By Larry Miller 3/16/14
Albert Einstein had a sign hanging in his office at Princeton that read, “Not everything that counts can be counted, and not everything that can be counted counts.” While Einstein created a revolution using the scientific method of research, he cautioned against over-simplification of the use of data in assessing human behavior.
The world of teaching and learning is mired in debate over teacher evaluation and subsequently “merit” pay. States and school districts have devised policies employing what’s known as VAM, Value Added Measurement, to determine a teacher’s worth largely based on standardized test scores. VAM models (also referred to as student growth models) use research methods, through computer-based procedural computations (algorithms), to attempt to measure and evaluate the contributions over time that teachers make to student learning and achievement.
Despite strong research disclaiming the validity of VAM, a number of states and school districts are moving forward with programs that rely on it. One model called VARC, the creation of the Value Added Research Center at the University of Wisconsin-Madison, is currently being utilized by state departments of education in Minnesota, New York, North Dakota, South Dakota, and Wisconsin.
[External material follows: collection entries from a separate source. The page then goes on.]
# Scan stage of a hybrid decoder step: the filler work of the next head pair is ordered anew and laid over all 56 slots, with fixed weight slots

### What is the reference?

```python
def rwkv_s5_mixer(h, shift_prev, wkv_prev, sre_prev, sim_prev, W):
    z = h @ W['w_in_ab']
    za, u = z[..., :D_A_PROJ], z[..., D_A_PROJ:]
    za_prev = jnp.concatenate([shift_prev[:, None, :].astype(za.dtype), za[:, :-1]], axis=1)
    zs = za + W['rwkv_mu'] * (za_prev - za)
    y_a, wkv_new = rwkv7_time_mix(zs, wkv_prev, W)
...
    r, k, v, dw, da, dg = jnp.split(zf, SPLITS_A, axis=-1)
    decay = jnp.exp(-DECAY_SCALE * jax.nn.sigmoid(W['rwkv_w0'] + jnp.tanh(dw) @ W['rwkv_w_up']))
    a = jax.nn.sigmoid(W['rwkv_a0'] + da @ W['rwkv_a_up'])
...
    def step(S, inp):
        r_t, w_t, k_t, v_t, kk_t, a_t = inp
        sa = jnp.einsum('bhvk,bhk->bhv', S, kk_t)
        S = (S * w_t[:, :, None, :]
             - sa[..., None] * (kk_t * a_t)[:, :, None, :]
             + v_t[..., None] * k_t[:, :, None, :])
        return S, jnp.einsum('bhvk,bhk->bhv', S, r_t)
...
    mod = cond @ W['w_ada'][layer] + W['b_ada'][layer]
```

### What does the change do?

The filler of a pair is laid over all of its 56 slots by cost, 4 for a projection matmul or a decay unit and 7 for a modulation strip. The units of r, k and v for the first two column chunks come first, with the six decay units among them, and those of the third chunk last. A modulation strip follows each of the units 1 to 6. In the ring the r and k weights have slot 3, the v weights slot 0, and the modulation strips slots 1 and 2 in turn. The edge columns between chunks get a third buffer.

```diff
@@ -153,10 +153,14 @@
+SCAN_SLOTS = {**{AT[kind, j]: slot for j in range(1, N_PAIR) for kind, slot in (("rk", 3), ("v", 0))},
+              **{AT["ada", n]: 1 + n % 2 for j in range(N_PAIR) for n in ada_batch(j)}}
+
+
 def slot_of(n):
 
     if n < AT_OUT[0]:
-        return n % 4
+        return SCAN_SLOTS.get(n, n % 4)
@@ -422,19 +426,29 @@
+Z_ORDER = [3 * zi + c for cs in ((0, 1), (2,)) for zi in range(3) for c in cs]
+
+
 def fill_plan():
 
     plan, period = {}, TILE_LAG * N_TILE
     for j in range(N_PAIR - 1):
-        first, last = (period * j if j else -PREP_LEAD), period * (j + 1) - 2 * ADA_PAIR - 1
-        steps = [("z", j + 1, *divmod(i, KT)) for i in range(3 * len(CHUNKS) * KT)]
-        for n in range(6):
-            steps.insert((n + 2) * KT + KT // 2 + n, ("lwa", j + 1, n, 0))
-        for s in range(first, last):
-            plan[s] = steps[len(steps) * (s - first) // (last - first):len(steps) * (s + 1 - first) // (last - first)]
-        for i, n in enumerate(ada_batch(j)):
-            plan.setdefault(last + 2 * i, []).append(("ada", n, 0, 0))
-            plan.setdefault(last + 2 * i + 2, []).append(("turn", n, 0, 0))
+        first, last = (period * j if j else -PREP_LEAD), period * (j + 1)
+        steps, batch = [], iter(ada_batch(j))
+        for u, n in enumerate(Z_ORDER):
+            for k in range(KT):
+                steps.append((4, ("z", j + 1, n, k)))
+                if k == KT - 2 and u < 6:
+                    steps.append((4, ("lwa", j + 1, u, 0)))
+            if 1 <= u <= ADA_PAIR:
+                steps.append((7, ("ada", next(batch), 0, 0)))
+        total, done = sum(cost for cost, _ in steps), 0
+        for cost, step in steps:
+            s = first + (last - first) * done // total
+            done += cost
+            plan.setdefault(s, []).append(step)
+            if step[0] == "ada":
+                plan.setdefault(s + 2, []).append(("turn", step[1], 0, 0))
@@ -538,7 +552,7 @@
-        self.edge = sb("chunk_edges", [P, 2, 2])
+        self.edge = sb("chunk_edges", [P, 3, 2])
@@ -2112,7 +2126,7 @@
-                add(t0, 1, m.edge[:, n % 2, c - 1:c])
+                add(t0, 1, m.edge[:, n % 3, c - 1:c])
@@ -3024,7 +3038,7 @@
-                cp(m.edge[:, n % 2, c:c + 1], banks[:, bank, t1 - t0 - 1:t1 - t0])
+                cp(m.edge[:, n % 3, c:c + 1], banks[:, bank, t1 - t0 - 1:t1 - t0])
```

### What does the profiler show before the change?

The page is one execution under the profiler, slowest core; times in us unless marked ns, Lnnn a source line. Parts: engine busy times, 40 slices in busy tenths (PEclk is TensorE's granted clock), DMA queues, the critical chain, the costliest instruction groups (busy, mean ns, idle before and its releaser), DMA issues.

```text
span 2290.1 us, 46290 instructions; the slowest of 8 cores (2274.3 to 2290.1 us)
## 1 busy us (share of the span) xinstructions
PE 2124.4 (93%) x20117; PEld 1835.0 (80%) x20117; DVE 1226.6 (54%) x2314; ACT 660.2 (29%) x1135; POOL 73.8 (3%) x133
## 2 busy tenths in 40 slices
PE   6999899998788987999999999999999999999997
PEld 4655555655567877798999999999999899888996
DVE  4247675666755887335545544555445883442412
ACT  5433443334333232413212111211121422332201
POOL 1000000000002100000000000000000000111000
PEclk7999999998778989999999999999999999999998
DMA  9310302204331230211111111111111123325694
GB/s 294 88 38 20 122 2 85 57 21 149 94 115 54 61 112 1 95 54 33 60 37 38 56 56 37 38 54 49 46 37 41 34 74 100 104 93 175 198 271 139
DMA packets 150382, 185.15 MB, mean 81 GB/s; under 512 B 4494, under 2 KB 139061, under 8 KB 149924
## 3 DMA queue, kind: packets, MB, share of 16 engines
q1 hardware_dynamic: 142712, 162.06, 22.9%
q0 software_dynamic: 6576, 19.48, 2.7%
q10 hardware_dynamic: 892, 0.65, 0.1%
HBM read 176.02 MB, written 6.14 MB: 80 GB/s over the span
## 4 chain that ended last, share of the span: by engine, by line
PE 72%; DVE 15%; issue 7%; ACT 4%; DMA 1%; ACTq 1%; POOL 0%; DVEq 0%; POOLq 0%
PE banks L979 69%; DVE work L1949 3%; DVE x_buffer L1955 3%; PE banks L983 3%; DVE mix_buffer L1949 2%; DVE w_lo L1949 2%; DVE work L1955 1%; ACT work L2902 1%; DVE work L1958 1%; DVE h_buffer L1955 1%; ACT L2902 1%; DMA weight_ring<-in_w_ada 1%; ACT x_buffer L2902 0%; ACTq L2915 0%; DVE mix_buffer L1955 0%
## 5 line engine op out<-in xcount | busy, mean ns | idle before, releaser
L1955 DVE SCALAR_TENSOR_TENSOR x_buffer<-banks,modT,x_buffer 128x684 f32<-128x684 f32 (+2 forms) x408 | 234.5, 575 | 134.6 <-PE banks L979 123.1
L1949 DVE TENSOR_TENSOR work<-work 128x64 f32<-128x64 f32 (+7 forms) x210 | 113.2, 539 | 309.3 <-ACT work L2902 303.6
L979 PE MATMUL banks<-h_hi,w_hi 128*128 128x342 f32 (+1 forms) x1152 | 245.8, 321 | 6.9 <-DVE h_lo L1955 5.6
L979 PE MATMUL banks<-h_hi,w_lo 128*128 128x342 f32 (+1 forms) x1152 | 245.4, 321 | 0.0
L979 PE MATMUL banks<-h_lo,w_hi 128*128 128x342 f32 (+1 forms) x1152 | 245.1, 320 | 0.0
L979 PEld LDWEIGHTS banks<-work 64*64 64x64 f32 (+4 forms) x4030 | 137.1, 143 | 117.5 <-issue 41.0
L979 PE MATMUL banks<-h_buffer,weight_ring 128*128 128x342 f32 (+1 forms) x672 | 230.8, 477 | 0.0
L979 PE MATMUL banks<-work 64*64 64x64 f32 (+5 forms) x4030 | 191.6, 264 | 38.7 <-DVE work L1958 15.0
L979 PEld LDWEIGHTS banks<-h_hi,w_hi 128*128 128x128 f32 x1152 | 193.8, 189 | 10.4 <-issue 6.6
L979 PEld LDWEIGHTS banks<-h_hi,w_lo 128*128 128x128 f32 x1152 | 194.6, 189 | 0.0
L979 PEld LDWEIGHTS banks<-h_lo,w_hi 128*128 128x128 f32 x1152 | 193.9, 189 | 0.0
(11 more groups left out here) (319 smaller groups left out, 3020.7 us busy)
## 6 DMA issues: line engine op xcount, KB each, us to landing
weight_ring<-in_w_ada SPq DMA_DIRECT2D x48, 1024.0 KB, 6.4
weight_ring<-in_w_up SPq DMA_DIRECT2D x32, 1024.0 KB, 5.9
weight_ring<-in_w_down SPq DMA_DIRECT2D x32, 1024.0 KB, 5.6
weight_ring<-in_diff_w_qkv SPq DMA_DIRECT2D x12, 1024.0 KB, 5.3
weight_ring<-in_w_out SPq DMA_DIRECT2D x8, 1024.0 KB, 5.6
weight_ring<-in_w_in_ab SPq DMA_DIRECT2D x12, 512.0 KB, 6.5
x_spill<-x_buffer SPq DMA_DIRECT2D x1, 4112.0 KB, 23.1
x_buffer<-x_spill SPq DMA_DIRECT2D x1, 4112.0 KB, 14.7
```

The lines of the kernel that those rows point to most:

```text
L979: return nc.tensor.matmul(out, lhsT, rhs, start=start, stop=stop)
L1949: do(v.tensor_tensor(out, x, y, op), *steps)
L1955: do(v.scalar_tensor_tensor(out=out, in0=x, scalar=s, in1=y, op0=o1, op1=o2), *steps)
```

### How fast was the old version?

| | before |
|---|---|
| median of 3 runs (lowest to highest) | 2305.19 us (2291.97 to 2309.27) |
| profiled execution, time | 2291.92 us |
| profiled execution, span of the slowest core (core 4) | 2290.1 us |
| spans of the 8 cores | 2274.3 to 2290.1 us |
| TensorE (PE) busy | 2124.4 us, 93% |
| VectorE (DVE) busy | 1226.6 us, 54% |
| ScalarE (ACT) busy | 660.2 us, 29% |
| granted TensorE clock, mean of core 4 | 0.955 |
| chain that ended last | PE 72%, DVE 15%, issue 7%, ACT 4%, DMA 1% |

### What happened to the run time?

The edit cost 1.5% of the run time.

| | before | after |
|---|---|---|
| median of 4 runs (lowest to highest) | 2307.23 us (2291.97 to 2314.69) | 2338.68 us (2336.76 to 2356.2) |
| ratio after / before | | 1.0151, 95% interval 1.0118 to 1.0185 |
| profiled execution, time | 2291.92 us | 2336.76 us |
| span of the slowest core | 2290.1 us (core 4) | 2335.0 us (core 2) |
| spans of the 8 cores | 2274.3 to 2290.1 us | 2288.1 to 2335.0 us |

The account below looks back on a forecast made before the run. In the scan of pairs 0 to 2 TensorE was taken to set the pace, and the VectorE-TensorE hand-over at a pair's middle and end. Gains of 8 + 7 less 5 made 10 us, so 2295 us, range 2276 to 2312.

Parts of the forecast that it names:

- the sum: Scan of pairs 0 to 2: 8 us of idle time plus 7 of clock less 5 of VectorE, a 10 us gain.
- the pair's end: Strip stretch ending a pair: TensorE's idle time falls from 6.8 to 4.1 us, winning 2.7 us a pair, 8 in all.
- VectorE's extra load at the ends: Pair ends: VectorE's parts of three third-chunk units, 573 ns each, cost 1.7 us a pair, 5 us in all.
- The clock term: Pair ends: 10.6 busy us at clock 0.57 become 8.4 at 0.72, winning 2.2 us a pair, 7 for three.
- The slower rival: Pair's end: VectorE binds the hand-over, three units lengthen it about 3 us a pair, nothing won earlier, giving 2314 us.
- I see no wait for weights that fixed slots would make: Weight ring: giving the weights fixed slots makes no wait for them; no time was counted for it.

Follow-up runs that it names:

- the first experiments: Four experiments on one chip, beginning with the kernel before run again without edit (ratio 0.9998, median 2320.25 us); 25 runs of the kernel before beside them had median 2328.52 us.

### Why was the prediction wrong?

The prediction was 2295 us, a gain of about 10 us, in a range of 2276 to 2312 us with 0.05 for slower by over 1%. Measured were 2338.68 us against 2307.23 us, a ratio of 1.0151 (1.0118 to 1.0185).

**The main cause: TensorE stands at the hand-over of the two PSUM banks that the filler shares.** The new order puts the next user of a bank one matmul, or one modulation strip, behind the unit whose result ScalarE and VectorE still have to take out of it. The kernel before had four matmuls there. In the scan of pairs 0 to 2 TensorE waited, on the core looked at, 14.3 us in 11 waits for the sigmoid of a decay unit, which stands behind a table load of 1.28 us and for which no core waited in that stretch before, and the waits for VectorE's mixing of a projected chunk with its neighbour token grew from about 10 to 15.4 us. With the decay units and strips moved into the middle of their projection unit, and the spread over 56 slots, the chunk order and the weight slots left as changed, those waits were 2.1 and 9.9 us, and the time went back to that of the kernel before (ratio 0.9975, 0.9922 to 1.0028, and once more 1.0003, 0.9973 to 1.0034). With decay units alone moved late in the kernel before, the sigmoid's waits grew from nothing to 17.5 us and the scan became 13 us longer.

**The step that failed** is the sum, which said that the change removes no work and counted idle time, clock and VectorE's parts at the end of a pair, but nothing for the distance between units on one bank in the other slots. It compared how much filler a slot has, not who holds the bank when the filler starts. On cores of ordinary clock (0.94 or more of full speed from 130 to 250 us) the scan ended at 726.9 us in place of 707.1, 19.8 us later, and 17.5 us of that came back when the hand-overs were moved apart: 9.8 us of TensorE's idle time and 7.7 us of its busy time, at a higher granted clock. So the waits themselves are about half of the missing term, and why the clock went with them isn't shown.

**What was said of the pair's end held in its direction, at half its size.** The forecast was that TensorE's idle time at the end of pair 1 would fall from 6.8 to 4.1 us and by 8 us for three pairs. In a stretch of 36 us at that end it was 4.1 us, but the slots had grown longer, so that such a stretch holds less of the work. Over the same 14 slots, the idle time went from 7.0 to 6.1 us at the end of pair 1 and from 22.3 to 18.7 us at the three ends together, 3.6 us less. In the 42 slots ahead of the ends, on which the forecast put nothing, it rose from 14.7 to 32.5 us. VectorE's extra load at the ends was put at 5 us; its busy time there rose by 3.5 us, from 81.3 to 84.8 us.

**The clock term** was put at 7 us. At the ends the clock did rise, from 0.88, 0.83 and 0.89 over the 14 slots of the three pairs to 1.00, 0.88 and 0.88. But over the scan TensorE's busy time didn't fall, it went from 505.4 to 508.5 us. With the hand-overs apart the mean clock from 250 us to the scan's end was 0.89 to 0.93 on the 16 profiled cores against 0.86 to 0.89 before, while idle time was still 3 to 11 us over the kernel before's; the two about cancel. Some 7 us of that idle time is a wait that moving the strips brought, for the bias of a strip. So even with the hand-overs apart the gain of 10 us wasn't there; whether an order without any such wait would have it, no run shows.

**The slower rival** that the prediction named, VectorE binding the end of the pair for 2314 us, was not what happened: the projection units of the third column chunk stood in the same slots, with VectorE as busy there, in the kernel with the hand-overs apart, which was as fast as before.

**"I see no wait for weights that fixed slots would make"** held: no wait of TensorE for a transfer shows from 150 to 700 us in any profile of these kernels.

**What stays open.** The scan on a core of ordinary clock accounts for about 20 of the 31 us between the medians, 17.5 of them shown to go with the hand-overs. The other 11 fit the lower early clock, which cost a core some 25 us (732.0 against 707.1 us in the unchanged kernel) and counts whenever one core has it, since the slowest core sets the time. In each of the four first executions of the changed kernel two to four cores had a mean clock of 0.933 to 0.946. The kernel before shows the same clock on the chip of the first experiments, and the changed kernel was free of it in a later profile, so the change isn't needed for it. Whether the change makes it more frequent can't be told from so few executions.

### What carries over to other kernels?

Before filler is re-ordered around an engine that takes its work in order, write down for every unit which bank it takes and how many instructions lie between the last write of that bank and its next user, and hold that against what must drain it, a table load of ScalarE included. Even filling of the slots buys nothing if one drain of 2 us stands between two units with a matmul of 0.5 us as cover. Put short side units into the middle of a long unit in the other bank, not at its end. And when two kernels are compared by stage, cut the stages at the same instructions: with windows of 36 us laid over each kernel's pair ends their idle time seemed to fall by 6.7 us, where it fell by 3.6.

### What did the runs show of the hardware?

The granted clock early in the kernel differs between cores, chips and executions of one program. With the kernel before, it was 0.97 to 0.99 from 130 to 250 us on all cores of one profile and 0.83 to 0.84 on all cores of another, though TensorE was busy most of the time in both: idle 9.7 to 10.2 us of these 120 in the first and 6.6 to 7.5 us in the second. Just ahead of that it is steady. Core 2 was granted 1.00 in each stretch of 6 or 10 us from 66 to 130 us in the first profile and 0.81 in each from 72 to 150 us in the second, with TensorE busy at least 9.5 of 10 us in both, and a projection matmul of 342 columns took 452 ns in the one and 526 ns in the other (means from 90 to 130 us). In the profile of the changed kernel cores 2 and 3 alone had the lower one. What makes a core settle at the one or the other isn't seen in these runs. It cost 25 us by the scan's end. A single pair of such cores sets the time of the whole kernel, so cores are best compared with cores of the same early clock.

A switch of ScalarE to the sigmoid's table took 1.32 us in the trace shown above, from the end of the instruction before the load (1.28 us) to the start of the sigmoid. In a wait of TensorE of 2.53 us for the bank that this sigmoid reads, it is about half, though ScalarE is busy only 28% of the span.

VARC is also contracting with many large school districts in cities from Atlanta to Los Angeles.
VARC claims to take into account up to 30 variables including race, gender, ethnicity, levels of poverty, students’ levels of English language proficiency, and special education statuses. VARC also uses other variables when available including, for example, student attendance, suspension, and retention records.
I wonder how someone factors in a “variable” such as race to determine intellectual progress. What variance is used to distinguish between a black student and a white student?
How about trauma? Can VARC take into account a student’s experience with violence or an event that occurred on the way to school or dissonance due to psychological discord?
Although research tells us that teacher quality has an effect on test scores, this does not mean that a specific teacher is responsible for how a specific student performs on any given standardized test. Nor does it mean we can equate effective teaching (or actual learning) with higher test scores.
A long list of researchers have verified that significant statistical error rates occur with VAM when comparing tests scores over years. They have shown that test scores of students taught by the same teacher fluctuate significantly from year to year. A one-time, randomly occurring factor on the day of a test can significantly affect a student’s results. Also, the complexities of learning and the cognitive transfer of skills that students learn across different subjects cannot be correlated to an individual teacher. We can never be certain which class and which teacher contributed to a given student’s test performance in any given subject. In Florida art teachers are being evaluated based on test scores while art is not on the test.
In addition, out-of-school factors such as inadequate access to health care, food insecurity, and poverty-related stress, among others, negatively impact the in-school achievement of students so profoundly that they severely limit what schools and teachers can do on their own.
According to a U.S. Department of Education report, “More than 90 percent of the variation in student gain scores is due to the variation in student-level factors that are not under control of the teacher.” Yet that has not mattered to the states hopping on the VAM band wagon.
The leaders of these states are not listening to the National Research Council of the National Academy of Sciences, which stated that “VAM estimates of teacher effectiveness should not be used to make operational decisions because such estimates are far too unstable to be considered fair or reliable.”
In Tennessee, Florida and Ohio all districts must use value-added ratings as part of a teacher’s total evaluation score. In New York the new teacher evaluation framework must use value-added ratings.
Education should not model business algorithms where the “bottom-line” and market forces drive outcomes. Education should be child-centered and collaborative, taking into account the individual knowledge and skill set of each child. No algorithm or computer program can replace a teacher’s running record of a student’s progress in learning to read. No algorithm or computer program can read an essay or evaluate a debate.
Only teachers knowing and being vested in their students can lead to an outcome that serves a democratic society and confronts the present status quo of inequality and injustice. Imprecise “science” should not determine high stakes education outcomes, instruction quality or teacher compensation.
I hear Einstein weighing in on this debate. “Technological progress,” he wrote, “is like an axe in the hands of a pathological criminal.”